== Available data ==
•••

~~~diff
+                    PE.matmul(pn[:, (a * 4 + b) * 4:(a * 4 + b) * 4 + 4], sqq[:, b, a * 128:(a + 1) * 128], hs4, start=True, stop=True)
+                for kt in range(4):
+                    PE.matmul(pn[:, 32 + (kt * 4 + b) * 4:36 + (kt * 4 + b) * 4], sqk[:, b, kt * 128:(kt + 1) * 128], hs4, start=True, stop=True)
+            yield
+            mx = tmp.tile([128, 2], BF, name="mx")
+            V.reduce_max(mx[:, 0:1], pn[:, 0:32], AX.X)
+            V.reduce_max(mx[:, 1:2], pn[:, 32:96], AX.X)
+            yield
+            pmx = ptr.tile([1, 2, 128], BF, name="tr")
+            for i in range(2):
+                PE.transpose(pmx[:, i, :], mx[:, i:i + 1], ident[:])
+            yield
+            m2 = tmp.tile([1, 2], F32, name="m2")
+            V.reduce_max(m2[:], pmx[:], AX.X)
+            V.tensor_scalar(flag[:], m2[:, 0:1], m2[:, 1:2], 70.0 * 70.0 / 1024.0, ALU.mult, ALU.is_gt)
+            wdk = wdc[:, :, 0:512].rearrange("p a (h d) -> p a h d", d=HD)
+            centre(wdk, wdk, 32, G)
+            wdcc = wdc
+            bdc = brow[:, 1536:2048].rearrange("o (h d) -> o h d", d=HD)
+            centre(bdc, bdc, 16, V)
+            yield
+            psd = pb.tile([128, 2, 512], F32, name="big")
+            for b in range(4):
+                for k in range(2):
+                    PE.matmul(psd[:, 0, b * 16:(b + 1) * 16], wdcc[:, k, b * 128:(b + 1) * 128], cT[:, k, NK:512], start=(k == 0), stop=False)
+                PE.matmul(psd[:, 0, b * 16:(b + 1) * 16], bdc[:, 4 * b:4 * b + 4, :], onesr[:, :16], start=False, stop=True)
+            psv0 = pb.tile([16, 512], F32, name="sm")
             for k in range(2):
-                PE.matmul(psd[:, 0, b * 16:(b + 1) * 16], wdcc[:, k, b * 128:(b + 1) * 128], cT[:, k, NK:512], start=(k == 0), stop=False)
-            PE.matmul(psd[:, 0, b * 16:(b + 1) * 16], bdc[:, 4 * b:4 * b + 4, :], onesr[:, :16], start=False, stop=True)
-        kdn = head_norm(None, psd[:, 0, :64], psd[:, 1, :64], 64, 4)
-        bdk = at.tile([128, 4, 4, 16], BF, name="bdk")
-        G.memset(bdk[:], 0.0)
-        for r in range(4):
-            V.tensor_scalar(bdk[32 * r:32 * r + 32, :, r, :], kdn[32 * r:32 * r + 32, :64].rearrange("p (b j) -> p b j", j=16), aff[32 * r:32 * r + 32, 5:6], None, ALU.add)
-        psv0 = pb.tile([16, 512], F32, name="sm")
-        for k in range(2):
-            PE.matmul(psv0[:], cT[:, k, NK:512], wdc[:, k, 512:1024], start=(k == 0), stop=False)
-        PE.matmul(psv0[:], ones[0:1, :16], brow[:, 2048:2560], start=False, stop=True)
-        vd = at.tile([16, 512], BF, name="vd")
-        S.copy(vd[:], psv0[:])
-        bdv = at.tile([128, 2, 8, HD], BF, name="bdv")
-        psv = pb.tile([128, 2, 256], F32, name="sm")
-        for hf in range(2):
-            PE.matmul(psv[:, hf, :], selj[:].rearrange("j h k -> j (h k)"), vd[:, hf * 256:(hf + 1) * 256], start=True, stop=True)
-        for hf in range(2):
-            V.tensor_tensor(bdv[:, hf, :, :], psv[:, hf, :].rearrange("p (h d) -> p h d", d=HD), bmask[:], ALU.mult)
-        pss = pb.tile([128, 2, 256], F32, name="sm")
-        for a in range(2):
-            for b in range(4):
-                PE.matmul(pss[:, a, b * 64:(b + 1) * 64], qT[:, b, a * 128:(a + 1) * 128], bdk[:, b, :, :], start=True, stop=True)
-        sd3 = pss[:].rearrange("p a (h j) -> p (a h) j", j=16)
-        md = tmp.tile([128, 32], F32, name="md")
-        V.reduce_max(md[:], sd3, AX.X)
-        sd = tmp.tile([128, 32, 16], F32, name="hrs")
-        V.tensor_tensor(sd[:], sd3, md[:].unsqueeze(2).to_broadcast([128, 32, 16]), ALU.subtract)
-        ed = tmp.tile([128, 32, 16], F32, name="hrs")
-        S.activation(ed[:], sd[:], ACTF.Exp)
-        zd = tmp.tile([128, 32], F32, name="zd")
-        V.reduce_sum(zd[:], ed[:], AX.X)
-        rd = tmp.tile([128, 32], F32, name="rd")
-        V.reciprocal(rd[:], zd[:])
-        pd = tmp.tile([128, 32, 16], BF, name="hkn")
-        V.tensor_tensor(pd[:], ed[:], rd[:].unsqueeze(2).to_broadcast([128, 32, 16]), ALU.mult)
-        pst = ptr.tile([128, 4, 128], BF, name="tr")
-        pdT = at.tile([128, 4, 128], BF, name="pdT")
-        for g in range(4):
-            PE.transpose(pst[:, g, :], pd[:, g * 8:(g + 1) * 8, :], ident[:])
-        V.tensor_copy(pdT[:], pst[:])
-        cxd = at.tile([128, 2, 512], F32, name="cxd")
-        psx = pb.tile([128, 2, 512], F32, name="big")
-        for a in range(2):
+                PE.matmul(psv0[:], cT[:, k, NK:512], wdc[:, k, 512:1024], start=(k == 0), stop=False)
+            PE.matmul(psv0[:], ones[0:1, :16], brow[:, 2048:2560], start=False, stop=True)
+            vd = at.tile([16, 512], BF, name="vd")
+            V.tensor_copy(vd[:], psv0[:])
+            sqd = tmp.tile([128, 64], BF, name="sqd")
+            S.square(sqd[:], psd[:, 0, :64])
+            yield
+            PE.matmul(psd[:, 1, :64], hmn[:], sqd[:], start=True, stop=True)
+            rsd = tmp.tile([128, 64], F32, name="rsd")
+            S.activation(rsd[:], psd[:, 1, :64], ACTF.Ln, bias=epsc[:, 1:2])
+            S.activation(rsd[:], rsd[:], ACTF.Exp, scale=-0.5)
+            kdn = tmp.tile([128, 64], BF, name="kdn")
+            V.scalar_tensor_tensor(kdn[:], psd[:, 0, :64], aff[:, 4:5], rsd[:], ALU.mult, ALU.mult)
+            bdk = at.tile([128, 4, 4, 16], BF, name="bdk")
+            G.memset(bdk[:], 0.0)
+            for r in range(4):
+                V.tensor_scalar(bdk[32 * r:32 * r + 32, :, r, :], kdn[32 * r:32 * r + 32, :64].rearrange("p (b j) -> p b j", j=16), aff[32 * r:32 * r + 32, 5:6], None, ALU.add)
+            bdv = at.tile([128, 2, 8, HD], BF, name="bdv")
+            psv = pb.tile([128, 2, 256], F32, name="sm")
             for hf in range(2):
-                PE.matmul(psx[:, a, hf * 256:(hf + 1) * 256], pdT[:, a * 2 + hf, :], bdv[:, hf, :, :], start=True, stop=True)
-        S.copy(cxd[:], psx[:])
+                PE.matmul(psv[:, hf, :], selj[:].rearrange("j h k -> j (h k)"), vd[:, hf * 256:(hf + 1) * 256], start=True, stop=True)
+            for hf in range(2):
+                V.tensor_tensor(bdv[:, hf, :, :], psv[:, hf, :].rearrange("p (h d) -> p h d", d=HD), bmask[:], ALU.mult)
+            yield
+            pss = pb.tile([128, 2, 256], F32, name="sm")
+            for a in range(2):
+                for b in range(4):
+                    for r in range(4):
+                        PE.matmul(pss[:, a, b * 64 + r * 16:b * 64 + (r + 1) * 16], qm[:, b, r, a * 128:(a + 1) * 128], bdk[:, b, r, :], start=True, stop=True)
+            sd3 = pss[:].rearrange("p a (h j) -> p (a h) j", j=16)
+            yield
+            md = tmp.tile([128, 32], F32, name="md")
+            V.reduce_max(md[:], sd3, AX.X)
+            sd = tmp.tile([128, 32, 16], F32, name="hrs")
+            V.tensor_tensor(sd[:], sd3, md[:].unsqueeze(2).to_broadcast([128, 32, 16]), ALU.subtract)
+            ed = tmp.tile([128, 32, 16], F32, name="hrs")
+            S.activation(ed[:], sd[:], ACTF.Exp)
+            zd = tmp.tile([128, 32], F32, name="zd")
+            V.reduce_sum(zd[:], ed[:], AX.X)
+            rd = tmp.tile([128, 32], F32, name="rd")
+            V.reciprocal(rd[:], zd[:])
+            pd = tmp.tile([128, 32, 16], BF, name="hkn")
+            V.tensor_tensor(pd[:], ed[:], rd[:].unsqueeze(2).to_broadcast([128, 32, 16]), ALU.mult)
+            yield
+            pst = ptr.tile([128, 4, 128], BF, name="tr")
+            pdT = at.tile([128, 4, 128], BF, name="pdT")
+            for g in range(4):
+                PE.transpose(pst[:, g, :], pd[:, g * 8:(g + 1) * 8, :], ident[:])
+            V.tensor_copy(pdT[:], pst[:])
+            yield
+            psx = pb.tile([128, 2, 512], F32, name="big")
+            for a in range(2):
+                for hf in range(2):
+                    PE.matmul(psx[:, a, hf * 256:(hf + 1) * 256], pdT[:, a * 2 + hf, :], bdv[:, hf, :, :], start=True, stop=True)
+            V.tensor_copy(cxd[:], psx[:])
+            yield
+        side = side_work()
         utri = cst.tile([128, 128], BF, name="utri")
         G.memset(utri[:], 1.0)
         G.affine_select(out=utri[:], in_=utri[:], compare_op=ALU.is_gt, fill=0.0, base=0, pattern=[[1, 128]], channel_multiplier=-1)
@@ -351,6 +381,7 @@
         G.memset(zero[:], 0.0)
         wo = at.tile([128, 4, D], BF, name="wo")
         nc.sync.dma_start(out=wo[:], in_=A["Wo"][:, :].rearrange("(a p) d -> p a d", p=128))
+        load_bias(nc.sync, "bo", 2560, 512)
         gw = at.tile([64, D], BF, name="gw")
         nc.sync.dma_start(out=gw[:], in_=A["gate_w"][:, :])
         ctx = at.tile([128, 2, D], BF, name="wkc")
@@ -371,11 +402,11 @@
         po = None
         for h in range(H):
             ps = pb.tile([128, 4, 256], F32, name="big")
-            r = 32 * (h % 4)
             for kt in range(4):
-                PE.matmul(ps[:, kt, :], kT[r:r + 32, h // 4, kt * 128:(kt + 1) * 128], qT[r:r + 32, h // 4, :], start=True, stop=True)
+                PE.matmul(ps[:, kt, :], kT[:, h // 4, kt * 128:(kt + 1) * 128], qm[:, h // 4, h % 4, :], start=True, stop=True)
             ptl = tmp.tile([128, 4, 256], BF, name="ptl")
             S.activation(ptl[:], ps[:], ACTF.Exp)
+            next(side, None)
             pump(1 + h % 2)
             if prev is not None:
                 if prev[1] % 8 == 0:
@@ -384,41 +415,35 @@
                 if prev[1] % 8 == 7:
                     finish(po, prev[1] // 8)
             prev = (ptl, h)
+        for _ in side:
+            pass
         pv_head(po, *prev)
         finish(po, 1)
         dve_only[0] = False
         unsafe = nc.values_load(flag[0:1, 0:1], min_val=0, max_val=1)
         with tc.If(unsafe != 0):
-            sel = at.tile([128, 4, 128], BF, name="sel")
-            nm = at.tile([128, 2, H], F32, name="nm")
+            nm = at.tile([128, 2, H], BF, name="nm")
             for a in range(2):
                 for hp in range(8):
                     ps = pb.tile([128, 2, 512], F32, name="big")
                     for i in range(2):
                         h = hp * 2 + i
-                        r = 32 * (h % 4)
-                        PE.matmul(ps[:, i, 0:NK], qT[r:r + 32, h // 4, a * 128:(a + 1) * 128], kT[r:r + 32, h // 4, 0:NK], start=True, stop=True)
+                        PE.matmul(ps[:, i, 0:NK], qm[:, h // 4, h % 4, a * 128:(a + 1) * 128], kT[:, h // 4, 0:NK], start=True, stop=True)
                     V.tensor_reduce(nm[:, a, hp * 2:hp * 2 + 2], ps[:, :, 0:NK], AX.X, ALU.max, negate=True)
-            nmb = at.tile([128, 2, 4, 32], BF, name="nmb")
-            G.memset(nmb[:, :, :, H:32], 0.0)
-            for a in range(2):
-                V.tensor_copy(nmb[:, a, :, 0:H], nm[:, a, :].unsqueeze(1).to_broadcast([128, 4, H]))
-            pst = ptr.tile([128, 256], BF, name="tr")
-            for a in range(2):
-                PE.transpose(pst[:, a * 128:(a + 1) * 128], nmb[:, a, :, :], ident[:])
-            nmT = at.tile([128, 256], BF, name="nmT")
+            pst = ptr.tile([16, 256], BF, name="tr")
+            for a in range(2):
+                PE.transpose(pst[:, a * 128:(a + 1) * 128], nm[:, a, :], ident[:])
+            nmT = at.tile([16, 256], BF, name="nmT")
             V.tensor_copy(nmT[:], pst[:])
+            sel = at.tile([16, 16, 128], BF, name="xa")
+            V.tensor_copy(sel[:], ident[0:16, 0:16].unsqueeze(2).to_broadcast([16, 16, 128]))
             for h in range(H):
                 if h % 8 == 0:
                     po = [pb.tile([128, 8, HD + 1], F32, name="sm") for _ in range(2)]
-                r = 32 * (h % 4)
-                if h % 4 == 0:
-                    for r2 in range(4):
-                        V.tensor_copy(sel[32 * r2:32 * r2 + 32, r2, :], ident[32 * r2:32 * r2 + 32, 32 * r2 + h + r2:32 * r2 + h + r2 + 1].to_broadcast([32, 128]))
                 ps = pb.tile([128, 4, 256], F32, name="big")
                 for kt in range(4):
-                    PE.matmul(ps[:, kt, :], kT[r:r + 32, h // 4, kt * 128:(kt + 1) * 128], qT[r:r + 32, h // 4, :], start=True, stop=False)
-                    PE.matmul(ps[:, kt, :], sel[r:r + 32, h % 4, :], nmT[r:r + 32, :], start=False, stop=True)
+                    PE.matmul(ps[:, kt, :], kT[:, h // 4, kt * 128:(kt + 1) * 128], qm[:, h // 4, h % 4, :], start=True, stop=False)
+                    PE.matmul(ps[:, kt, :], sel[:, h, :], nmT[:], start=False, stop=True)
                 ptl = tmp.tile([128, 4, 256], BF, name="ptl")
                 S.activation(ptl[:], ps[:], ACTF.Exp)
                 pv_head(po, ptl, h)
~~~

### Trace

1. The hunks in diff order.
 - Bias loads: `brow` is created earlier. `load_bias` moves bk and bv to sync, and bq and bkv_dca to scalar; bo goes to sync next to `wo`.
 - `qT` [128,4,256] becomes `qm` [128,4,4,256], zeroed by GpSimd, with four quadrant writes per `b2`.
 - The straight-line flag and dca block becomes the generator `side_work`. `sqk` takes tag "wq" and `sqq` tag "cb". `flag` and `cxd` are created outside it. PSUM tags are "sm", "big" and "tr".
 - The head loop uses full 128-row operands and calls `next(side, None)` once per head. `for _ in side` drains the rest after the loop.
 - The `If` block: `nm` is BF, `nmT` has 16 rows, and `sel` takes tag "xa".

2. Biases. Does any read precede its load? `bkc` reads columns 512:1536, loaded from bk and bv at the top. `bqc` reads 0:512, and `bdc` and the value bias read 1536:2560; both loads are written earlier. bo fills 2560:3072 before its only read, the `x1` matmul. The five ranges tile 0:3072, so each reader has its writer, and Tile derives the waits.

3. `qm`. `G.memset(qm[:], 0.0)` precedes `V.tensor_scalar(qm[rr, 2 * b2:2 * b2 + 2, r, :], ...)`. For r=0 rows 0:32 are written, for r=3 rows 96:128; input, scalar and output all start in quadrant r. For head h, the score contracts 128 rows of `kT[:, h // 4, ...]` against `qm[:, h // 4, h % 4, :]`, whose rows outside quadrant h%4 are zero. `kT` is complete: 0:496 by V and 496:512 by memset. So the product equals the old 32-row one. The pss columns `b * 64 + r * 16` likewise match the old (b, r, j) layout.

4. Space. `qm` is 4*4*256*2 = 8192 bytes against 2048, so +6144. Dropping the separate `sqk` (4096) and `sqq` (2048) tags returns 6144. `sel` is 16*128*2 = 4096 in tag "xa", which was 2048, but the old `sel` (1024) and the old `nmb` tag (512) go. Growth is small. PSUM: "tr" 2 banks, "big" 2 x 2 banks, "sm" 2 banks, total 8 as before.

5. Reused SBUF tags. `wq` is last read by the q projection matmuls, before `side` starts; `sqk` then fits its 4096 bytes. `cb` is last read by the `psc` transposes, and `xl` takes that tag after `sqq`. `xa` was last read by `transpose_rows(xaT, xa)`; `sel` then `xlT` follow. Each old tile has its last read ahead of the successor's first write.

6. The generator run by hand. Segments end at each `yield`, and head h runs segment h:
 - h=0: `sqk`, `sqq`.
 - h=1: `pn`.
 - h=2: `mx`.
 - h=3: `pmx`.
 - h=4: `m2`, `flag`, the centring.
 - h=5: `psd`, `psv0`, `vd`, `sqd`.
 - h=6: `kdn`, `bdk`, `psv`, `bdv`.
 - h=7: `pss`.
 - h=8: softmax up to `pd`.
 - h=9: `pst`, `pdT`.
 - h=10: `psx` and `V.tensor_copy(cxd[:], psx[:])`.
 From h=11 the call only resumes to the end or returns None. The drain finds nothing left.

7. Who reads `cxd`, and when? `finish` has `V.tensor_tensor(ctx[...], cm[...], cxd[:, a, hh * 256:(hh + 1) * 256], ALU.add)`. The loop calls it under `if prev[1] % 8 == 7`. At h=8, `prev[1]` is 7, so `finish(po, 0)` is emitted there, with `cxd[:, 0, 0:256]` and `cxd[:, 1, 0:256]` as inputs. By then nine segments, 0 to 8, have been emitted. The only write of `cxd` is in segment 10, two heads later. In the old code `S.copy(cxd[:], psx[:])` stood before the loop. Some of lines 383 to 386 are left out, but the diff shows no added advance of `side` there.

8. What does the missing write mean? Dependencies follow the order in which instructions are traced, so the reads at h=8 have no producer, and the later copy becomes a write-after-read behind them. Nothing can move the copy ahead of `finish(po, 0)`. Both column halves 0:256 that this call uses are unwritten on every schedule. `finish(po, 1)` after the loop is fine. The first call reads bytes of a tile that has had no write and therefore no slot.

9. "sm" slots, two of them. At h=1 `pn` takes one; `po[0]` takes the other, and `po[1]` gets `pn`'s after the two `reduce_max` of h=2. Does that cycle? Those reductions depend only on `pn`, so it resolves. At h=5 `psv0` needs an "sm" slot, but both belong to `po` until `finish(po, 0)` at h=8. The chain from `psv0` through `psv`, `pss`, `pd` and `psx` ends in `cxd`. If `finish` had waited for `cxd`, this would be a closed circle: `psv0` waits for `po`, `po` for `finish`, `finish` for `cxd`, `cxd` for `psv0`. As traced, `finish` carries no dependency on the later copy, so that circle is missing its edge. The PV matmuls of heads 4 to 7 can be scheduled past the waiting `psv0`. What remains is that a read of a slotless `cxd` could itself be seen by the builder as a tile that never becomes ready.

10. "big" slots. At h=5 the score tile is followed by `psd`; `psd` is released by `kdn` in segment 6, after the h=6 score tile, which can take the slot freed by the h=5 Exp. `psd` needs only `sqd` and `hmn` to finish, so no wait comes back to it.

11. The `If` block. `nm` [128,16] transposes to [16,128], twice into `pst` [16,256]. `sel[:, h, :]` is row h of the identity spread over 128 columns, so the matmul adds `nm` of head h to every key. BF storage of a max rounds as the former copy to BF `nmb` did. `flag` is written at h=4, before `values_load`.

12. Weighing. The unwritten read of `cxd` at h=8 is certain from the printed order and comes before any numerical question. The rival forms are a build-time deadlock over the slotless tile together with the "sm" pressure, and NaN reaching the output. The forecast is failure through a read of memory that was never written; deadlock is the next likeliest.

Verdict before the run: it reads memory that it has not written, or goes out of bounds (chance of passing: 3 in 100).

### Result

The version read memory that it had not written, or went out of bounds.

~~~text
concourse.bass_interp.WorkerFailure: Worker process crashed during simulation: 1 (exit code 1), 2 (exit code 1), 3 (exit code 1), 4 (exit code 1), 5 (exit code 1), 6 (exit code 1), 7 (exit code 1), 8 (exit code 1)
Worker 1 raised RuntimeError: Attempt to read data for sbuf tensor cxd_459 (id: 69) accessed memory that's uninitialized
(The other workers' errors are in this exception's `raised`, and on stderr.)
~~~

•••

Whenever the string "earlier" turns up in a line above, copy that line out.

 - Bias loads: `brow` is created earlier. `load_bias` moves bk and bv to sync, and bq and bkv_dca to scalar; bo goes to sync next to `wo`.
2. Biases. Does any read precede its load? `bkc` reads columns 512:1536, loaded from bk and bv at the top. `bqc` reads 0:512, and `bdc` and the value bias read 1536:2560; both loads are written earlier. bo fills 2560:3072 before its only read, the `x1` matmul. The five ranges tile 0:3072, so each reader has its writer, and Tile derives the waits.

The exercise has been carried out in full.